◆ Description of the task:
Among the entries that follow, tally the lines with the string "halves". Give no more than the number.

◆ Information:
┄┄┄┄┄┄┄┄┄┄┄┄┄┄┄┄┄┄┄┄

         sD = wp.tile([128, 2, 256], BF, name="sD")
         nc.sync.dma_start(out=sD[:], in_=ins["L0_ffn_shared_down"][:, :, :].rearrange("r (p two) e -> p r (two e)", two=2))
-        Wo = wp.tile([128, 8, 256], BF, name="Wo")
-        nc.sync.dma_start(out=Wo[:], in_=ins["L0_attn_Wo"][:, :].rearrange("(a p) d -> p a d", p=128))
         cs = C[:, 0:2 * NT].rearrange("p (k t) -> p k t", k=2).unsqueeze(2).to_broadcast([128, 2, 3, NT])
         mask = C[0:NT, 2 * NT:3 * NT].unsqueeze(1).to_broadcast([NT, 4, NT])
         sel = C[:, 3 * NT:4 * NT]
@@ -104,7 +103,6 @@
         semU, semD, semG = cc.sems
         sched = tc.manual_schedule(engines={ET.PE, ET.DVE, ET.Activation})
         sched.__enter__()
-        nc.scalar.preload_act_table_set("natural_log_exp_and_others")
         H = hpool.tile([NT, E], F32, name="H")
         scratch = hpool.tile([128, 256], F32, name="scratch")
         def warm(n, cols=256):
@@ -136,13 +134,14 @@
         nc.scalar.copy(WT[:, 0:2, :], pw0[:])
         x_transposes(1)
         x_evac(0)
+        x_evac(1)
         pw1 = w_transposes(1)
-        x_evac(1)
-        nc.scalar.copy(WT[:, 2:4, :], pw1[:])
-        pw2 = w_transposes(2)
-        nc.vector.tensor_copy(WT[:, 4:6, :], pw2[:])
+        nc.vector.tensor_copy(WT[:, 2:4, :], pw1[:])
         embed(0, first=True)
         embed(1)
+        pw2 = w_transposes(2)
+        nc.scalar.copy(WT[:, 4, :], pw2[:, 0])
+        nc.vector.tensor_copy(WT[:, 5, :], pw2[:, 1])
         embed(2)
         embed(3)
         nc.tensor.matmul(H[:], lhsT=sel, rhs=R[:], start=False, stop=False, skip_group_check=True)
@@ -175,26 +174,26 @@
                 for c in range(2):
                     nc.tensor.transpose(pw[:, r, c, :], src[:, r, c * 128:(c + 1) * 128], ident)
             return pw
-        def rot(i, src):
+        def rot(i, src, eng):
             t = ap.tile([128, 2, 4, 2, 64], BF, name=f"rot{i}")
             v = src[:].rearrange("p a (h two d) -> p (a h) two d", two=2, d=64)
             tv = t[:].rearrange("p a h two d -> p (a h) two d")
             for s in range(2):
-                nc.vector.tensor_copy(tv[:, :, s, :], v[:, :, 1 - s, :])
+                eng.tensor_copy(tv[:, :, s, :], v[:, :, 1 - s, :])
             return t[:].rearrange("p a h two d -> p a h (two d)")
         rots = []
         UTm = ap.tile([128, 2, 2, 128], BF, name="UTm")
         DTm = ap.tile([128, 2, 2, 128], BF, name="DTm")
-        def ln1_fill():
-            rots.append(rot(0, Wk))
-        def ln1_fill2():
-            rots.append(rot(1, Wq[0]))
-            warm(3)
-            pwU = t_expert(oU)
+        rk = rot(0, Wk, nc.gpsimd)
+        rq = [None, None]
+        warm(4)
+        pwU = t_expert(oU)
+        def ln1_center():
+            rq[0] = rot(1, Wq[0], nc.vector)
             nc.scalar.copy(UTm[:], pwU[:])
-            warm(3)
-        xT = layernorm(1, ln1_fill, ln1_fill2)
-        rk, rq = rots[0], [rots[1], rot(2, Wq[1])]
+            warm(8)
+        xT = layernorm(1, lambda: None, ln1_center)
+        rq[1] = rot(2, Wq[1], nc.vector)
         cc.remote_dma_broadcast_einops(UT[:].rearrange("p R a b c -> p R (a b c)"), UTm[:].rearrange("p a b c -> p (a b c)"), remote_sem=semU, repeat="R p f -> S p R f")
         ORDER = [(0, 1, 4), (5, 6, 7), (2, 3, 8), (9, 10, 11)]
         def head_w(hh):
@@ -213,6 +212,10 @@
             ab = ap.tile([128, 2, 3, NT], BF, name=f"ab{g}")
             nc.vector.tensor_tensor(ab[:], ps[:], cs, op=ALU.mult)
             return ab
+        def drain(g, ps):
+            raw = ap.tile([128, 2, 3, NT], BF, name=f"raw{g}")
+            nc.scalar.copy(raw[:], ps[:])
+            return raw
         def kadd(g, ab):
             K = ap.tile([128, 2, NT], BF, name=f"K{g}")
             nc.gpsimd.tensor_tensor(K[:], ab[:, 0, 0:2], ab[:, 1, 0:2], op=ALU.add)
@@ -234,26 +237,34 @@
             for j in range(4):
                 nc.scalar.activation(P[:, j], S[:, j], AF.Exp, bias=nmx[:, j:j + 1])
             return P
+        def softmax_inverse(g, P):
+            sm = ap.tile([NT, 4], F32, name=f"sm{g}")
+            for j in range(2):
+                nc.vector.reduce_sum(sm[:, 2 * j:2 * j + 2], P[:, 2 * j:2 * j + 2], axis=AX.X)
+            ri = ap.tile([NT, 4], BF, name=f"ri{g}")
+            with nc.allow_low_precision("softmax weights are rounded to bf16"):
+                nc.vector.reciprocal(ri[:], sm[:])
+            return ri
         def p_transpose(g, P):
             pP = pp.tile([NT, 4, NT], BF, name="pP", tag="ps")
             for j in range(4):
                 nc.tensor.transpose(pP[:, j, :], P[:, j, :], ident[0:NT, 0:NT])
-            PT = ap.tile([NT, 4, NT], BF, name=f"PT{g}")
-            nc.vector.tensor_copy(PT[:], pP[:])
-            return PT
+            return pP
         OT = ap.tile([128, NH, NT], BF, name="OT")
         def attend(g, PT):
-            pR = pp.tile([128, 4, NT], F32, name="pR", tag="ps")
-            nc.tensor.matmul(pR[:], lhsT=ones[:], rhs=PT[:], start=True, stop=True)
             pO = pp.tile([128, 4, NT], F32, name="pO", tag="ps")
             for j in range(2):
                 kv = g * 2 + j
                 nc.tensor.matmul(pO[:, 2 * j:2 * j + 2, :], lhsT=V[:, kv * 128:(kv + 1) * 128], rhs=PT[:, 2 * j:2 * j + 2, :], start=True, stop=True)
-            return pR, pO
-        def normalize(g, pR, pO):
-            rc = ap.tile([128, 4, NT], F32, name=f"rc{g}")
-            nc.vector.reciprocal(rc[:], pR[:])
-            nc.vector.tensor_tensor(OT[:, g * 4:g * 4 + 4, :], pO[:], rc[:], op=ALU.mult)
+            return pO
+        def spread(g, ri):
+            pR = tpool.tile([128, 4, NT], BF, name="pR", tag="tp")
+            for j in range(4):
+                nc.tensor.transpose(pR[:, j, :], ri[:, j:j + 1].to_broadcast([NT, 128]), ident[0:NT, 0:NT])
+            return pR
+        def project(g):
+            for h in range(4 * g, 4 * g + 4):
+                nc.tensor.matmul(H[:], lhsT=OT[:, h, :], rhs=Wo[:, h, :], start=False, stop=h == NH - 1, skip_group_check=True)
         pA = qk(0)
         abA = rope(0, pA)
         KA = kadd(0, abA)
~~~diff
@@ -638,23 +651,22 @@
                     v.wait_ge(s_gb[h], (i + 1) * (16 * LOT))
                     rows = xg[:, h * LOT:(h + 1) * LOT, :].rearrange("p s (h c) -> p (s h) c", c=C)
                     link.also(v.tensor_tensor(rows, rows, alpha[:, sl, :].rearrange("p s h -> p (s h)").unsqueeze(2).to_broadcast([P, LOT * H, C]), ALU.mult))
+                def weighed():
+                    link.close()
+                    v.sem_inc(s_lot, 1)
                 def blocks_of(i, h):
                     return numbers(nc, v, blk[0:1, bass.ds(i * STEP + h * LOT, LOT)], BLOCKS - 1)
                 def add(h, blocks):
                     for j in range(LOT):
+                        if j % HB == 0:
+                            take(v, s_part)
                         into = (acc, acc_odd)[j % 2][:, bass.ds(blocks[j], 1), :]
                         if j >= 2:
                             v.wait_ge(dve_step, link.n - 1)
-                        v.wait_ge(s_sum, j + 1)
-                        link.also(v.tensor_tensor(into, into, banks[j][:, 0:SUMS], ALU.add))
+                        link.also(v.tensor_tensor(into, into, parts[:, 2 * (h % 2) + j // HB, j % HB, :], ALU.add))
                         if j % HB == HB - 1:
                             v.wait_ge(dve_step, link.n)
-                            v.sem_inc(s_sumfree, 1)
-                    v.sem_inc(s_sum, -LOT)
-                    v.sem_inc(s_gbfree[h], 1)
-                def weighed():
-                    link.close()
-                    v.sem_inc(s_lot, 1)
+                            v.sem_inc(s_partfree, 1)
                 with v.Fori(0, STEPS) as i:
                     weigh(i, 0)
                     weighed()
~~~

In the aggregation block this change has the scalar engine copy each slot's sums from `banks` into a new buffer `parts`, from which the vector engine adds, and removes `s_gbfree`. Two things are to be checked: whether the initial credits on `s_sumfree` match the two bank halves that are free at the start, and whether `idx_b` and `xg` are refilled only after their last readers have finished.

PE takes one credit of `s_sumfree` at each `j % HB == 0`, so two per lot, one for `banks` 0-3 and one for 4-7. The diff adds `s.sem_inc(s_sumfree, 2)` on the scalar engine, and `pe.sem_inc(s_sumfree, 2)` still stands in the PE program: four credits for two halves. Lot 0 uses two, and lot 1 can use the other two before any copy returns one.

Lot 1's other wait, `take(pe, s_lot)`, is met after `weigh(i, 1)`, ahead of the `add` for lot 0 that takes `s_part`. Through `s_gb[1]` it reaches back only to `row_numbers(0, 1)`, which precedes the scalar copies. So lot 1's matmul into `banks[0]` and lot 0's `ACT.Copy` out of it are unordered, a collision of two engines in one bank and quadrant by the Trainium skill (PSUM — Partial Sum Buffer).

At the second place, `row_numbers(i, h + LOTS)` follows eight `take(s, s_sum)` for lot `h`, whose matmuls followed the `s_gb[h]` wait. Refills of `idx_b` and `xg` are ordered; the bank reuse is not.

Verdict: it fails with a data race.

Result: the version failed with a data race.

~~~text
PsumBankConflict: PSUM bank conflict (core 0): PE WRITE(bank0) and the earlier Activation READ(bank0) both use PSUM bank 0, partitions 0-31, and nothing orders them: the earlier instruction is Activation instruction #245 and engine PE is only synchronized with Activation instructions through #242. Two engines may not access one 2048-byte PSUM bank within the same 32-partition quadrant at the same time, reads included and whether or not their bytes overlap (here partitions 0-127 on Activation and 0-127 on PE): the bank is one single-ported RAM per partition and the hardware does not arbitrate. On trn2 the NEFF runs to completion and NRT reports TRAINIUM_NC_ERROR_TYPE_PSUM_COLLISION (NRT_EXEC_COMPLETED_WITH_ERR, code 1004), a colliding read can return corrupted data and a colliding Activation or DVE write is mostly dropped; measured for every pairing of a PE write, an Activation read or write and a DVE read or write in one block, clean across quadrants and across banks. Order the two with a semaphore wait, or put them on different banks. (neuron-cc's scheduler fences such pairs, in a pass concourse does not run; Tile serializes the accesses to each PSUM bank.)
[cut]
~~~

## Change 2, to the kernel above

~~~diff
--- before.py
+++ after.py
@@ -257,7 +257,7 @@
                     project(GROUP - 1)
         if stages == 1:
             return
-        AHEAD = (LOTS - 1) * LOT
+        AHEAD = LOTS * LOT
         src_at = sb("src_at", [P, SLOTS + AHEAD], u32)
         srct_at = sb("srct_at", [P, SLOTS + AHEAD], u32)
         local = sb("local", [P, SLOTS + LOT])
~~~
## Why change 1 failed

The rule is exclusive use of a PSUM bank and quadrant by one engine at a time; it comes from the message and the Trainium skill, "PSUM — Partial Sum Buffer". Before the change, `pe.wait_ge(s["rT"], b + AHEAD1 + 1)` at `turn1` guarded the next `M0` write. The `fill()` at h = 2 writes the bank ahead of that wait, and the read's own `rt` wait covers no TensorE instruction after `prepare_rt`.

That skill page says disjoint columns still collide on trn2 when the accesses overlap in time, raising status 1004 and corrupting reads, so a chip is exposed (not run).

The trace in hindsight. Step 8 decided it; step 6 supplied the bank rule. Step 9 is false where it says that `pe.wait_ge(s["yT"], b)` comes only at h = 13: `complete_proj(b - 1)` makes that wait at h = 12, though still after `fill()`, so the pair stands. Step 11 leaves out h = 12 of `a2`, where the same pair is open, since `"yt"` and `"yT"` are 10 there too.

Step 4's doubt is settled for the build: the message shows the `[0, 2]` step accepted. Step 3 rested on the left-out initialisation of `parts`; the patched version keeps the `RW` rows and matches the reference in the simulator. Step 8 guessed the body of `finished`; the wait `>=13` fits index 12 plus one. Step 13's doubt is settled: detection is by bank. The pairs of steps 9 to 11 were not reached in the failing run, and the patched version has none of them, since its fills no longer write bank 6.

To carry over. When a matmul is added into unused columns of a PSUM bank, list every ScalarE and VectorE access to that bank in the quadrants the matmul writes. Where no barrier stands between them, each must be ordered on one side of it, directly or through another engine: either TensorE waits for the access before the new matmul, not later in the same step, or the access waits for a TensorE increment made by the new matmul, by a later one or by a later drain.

┄┄┄┄┄┄┄┄┄┄┄┄┄┄┄┄┄┄┄┄

◆ Exercise output:
2